TASK DATA
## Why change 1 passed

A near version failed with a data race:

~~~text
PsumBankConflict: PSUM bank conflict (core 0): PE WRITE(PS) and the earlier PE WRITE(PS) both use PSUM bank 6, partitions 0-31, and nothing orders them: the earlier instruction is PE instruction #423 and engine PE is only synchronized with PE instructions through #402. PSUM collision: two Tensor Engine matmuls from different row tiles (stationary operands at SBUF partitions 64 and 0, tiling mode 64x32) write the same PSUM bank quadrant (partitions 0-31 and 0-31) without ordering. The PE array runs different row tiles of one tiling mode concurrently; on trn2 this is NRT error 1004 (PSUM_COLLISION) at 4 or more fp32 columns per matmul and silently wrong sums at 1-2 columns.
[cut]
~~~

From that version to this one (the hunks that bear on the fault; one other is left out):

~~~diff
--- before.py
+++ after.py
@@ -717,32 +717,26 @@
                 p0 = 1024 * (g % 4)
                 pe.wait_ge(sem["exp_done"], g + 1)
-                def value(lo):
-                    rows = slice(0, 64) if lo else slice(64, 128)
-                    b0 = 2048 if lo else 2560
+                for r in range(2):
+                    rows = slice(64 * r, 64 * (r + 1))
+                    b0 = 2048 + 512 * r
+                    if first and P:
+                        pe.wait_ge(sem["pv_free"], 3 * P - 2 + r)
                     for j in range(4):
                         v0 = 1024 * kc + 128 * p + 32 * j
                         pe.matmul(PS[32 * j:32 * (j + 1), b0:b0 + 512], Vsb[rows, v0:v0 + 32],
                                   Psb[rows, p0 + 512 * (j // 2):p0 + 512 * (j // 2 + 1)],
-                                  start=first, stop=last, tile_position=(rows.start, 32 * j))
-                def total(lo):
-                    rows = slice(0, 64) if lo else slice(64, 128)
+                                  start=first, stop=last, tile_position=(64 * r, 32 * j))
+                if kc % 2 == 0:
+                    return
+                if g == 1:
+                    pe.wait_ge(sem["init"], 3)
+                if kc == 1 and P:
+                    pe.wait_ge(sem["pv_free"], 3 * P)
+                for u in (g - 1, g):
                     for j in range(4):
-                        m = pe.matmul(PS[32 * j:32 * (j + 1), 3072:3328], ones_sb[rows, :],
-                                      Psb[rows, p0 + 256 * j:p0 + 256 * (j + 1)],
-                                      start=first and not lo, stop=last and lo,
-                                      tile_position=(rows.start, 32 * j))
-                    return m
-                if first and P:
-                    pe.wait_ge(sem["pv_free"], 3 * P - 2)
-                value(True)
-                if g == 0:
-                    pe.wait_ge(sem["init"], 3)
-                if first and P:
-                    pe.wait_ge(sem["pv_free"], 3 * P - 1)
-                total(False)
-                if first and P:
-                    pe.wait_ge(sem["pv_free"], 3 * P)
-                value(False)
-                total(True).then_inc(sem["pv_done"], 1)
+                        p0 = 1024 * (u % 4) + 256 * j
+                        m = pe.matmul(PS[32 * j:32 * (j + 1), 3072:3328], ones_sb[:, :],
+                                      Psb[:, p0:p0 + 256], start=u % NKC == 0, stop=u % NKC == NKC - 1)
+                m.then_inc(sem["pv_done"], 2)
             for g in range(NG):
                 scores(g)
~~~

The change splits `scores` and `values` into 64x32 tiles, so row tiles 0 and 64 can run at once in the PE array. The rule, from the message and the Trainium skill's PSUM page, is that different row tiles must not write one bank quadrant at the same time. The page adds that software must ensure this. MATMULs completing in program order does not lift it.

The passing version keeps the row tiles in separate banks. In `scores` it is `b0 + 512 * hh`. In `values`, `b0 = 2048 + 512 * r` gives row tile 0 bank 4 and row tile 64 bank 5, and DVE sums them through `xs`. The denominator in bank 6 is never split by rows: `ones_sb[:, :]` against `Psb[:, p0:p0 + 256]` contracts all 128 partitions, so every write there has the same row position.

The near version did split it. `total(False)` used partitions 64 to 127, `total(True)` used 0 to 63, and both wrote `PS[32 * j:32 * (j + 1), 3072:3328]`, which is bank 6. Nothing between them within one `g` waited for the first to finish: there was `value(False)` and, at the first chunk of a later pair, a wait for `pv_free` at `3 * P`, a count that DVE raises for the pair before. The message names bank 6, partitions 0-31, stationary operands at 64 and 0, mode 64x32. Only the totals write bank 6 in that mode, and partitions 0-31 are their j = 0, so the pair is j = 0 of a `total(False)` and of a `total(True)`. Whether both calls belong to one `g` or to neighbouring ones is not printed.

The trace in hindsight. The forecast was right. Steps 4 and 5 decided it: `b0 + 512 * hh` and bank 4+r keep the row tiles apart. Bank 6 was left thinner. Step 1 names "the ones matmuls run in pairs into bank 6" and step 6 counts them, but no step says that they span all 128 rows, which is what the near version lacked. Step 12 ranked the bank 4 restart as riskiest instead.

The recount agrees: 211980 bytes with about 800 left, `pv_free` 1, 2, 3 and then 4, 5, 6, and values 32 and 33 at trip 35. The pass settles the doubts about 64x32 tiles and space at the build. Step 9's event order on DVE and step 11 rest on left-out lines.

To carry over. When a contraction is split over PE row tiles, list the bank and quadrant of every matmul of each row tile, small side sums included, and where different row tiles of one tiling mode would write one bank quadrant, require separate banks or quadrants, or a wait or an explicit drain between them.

PROBLEM TO WORK ON
Check every line of the listing above for the string "there", and give the number of lines that have it, nothing more.

THE ANSWER
2